(Forbes) Tom Coughlin, Enterprise Tech Contributor, interviewed Francois Candelon, Global Director at the BCG Henderson Institute and Alan Baratz, President and CEO of D-Wave.
They had an interesting lesson to teach on how data should be handled and the best way to make AI and advanced processing technologies work best. The lesson in short, is that these technologies work best when they are used to augment humans, changing the way they work.
In the conversation with Alan Baratz from D-Wave, Baratz spoke about the difference between their approach to quantum computing (QC) and competing systems. Their approach uses a phenomenon called quantum annealing and it provides better signal to noise and an ability to scale faster than the gate model approach used for generating qubits in other quantum computers.
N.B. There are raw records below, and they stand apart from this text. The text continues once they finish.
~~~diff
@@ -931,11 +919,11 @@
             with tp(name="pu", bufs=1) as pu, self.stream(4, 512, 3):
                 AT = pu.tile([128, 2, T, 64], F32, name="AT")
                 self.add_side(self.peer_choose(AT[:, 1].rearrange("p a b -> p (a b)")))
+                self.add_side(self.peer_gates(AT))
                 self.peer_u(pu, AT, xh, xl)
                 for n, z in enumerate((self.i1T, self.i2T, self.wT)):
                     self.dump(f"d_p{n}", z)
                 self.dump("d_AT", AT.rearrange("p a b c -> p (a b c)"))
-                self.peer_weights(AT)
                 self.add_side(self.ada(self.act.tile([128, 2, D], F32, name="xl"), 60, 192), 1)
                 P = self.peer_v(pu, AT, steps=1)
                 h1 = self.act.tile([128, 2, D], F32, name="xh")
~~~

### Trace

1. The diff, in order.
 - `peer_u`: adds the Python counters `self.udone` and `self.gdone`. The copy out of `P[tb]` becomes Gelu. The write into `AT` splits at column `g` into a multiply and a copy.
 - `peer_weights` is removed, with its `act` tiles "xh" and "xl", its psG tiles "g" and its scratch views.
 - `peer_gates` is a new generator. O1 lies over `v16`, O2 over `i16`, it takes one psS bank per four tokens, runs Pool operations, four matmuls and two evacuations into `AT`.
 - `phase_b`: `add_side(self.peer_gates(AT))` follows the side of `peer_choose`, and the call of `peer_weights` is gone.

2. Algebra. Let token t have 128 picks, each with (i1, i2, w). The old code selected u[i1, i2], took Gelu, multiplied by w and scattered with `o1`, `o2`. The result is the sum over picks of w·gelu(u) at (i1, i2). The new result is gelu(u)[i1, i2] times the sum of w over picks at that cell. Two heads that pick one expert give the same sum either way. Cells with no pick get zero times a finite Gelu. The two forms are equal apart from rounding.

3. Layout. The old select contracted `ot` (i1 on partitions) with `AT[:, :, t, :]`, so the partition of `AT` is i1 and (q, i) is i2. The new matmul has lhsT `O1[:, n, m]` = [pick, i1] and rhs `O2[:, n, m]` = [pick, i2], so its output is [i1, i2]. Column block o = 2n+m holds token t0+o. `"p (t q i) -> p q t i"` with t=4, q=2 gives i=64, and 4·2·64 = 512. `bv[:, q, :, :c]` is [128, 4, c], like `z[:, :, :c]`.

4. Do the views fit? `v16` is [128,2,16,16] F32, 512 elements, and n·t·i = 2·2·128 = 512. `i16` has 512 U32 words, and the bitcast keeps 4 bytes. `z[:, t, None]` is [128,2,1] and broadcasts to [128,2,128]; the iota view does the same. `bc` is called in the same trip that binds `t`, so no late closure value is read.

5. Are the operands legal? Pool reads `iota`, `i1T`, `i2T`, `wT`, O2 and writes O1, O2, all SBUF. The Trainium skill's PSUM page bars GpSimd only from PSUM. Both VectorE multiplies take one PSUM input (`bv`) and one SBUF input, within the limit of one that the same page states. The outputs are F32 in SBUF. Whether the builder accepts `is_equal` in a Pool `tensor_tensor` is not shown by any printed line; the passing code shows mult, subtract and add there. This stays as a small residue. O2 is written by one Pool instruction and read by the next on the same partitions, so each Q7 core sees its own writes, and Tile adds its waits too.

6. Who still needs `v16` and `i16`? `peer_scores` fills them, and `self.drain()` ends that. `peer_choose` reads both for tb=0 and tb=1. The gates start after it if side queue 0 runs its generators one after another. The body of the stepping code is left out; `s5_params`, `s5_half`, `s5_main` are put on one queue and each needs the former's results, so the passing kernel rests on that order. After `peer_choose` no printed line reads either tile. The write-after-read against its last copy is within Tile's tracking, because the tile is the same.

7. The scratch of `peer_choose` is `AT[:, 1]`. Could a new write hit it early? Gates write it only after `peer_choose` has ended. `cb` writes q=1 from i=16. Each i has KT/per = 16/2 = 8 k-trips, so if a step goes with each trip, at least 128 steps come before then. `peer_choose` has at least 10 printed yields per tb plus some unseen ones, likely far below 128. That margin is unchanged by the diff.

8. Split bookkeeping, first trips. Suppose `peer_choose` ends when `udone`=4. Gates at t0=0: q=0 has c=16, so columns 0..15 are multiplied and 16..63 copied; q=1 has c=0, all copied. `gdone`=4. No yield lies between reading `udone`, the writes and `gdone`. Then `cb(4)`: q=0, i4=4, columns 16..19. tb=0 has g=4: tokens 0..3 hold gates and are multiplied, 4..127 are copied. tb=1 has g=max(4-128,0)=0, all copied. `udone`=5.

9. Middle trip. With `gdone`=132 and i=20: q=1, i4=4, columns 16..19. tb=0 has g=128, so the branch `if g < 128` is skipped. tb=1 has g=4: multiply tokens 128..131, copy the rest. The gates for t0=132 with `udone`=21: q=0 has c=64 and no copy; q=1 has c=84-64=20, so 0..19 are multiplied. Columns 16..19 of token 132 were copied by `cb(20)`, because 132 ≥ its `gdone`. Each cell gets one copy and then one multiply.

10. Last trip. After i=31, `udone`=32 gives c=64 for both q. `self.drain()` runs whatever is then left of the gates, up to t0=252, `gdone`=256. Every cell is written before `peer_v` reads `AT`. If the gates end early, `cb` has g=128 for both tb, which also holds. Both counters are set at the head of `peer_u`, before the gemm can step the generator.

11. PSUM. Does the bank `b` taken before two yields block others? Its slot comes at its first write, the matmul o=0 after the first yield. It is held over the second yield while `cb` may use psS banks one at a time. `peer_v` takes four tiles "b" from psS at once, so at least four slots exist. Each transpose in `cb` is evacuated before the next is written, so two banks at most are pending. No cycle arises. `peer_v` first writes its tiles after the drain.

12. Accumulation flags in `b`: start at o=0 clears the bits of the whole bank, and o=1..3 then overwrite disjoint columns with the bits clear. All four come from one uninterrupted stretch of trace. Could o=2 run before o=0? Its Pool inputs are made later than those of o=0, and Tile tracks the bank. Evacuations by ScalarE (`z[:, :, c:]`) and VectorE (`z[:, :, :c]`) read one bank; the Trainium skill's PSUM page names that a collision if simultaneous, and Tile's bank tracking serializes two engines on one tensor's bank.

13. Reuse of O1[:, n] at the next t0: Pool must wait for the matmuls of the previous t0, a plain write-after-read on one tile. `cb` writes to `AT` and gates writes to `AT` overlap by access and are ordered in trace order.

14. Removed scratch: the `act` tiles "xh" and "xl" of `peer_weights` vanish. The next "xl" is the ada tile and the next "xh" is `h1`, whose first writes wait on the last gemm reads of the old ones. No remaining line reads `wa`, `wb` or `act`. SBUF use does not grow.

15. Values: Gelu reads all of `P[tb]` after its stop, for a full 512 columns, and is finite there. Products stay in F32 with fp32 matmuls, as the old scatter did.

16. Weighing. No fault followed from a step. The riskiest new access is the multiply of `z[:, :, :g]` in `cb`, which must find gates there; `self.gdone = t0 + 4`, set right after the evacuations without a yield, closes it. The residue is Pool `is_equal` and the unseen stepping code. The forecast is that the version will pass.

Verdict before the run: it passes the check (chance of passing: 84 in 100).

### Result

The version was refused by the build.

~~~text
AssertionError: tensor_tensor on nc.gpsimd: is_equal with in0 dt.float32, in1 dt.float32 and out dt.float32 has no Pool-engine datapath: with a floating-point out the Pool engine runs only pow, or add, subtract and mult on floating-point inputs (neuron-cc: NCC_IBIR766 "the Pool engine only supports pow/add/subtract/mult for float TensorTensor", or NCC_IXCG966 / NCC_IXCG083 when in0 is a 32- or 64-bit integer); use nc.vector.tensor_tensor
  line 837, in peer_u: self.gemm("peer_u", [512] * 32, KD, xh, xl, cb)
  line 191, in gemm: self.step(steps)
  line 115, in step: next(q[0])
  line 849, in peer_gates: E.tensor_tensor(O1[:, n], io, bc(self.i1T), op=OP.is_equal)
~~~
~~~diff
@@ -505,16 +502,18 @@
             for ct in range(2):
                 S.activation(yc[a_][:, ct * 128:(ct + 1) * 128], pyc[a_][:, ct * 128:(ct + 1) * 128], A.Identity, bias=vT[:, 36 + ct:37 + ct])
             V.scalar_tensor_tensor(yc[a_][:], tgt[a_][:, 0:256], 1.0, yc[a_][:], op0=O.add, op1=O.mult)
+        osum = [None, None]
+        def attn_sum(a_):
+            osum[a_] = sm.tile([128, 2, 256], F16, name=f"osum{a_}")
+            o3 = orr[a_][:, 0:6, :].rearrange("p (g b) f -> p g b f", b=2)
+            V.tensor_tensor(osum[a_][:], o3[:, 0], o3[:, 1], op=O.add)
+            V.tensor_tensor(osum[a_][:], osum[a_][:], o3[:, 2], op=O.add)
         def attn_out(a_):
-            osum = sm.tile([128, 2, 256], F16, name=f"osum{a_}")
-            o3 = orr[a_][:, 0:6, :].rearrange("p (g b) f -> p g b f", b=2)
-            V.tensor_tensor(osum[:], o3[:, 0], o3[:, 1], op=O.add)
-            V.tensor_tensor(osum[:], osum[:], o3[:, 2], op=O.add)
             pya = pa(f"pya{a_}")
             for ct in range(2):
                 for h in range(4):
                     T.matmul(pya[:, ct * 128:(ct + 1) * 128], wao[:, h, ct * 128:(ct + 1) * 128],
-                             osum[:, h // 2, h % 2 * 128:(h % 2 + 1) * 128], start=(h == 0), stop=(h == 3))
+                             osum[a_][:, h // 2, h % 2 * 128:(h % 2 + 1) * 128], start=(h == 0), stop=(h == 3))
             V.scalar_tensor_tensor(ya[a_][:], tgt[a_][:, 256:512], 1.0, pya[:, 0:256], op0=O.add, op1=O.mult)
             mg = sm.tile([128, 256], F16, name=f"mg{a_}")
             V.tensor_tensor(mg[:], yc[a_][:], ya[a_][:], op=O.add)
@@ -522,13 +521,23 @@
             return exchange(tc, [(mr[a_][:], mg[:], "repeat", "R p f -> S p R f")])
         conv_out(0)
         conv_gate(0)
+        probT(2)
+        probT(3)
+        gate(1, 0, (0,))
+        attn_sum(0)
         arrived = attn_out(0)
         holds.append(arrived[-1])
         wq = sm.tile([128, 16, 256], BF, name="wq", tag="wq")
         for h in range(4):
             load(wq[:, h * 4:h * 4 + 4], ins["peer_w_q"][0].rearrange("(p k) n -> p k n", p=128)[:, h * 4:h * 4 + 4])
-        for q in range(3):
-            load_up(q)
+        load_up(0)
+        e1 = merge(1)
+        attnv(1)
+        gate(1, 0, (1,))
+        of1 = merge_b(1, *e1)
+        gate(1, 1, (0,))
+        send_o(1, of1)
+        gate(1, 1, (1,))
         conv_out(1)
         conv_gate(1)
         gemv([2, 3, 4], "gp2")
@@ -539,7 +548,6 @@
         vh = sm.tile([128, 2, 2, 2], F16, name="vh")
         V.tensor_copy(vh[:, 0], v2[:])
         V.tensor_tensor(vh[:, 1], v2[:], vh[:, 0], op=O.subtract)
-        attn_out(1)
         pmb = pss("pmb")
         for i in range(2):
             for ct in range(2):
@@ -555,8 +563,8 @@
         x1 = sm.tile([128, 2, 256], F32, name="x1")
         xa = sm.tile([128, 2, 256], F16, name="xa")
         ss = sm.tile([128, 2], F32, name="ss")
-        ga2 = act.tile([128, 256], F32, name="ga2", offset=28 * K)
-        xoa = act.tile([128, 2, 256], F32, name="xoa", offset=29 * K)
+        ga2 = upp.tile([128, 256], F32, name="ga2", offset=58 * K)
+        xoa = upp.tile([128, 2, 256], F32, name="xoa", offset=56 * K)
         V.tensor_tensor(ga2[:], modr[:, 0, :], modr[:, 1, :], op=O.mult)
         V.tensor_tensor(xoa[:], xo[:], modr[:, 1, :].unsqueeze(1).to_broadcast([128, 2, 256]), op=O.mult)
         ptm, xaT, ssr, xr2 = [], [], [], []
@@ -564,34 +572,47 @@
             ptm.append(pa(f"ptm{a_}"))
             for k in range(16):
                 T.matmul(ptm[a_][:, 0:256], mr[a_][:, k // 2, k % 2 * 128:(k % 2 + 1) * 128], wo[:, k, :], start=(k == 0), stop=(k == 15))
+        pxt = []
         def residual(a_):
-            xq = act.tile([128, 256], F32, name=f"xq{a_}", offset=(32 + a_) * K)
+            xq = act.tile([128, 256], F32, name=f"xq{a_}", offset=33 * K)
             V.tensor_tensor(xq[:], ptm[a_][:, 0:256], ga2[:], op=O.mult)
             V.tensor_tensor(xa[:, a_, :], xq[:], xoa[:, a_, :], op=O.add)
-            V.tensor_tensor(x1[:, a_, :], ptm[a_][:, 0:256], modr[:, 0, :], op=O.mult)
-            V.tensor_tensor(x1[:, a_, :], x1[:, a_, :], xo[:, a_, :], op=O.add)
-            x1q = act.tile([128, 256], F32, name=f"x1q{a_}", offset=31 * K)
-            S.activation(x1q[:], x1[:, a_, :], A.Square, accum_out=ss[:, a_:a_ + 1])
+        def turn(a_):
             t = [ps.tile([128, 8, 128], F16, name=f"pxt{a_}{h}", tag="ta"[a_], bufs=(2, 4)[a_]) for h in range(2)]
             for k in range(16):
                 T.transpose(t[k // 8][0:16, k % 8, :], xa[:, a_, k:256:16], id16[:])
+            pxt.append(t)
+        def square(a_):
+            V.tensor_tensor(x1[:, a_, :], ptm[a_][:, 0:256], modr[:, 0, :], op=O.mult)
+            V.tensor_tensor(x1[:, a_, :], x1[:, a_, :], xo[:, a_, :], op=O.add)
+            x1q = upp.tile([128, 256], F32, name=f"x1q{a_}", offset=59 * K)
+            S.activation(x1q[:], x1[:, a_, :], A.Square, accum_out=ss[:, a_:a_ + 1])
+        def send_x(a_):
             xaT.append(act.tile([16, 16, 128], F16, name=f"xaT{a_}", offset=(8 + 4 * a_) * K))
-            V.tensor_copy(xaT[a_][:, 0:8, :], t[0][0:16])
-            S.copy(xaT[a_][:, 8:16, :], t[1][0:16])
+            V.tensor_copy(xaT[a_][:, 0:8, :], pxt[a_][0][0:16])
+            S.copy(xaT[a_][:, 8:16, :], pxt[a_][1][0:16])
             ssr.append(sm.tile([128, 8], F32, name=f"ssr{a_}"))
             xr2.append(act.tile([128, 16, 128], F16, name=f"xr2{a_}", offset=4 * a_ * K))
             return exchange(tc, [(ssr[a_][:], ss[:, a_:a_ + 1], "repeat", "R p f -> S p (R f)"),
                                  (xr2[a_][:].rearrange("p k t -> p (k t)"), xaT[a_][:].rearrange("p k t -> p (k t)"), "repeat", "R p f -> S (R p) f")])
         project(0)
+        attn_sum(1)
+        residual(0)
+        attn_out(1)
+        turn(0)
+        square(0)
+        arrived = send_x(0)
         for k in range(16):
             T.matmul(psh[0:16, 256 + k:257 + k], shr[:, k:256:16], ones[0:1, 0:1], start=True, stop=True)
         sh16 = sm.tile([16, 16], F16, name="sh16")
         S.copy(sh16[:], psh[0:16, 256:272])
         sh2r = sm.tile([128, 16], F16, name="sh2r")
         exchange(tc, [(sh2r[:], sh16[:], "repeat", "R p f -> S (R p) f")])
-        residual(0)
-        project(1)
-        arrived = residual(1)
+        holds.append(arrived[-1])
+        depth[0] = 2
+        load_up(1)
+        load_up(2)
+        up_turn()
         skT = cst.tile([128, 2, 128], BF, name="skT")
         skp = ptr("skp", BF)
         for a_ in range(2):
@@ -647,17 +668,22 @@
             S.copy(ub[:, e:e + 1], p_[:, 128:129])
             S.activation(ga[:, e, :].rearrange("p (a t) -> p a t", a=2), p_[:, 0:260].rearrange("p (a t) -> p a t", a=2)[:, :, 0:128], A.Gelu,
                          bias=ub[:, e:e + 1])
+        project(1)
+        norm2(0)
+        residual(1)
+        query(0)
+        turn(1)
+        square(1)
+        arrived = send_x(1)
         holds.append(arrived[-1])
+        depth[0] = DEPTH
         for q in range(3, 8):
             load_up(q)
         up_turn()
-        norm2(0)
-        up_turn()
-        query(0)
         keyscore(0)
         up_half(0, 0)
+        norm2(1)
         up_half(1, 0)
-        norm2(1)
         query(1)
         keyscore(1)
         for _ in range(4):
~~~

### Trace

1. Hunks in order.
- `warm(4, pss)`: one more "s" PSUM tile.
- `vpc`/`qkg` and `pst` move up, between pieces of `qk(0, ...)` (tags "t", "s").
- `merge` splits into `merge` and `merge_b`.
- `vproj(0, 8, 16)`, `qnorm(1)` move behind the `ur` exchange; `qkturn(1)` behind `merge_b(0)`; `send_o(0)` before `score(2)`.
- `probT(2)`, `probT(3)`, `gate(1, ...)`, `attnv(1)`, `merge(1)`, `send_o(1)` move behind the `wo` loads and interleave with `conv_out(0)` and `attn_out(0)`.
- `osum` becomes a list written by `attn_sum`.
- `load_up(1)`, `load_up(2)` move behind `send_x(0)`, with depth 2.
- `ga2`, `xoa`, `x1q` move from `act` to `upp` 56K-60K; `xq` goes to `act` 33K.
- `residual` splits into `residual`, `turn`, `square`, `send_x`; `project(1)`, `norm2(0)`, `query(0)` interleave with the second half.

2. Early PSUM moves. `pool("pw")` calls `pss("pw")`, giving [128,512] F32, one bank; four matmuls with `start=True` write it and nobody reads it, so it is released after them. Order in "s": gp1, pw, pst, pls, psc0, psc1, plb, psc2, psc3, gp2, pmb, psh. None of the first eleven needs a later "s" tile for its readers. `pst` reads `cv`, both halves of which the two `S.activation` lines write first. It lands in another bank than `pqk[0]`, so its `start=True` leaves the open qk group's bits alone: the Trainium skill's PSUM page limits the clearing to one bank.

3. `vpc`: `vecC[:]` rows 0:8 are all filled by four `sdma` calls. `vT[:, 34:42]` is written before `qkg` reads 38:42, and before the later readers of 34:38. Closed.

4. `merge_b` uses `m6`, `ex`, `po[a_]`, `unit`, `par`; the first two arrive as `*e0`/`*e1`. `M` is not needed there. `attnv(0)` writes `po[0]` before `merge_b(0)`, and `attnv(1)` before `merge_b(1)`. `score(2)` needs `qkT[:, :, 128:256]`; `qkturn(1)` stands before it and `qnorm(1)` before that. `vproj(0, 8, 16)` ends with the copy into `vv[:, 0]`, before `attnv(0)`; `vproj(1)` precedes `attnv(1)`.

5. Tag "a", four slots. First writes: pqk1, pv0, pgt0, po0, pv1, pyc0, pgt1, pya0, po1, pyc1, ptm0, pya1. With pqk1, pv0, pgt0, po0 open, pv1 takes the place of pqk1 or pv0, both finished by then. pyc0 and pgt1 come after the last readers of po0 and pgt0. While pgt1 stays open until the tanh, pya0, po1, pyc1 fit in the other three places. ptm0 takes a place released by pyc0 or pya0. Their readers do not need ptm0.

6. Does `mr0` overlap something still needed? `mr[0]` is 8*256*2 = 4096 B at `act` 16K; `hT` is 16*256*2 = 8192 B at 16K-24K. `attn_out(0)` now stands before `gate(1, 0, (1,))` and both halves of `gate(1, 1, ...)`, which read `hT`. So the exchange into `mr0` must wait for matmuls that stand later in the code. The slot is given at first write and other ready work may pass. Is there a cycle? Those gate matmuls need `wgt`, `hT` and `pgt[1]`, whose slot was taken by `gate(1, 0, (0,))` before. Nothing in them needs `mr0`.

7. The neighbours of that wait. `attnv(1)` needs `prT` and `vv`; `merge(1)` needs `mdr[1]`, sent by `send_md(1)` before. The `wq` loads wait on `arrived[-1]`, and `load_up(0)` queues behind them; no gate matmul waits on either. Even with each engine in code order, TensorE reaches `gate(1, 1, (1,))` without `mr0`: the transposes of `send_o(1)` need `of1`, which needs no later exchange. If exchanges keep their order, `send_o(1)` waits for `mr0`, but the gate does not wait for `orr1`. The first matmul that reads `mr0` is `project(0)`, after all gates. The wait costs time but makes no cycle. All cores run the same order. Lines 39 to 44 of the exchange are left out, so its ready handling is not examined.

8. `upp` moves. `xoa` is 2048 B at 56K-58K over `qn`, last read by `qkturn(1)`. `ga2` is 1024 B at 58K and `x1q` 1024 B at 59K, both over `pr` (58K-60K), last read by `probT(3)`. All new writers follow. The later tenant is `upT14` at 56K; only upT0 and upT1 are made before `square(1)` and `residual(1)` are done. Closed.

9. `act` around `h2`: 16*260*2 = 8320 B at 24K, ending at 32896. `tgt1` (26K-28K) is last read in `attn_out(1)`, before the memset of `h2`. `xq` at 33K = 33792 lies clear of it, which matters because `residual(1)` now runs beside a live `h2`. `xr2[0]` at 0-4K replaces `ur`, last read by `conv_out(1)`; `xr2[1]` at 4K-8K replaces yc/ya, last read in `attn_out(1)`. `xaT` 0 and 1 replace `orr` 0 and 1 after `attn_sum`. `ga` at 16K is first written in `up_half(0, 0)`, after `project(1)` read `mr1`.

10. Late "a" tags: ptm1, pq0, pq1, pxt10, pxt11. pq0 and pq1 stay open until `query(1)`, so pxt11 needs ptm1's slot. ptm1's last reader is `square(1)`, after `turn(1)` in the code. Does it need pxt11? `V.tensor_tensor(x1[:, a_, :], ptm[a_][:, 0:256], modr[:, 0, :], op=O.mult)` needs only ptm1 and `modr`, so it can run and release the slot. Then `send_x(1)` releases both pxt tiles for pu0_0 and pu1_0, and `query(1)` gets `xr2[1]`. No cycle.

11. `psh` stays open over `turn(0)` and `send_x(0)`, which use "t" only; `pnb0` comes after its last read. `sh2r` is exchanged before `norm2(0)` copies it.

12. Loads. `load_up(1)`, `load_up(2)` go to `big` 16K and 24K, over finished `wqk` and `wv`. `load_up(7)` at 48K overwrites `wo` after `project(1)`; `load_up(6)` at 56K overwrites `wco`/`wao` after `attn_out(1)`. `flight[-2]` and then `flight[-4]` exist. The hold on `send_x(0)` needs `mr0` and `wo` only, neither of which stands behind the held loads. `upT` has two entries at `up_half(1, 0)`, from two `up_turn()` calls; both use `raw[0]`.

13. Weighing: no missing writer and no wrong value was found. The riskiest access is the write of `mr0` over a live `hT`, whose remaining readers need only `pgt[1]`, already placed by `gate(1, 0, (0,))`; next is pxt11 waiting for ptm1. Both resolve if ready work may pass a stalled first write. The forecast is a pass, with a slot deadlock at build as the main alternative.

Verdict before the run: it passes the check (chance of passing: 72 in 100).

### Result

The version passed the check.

D-Wave enables businesses, organizations, and developers to access their quantum computers via their quantum cloud service, Leap. Many of the problems that they solve are optimization problems and the best results come from a hybrid solver that uses CPUs and GPUs as well as their QCs to solve problems.
These hybrid problems can be solved with up to 1M variables. He said that a customer of theirs in the grocery industry has solved problems in 2 minutes that used to take 25 hours using classical methods. Optimization problems are common in business supply chain and other business operations but many other types of problems can be cast as optimization problems.
In addition to these optimization problems, their QCs have been used for certain physical process solutions to provide quantum simulation. In particular, in 2018 using D-Wave’s 2,000+ qubit QC, they were able to simulate a magnetic phase transition in a quantum spin glass. Such a quantum simulator is an engineered quantum system that can be programmed to simulate other quantum systems.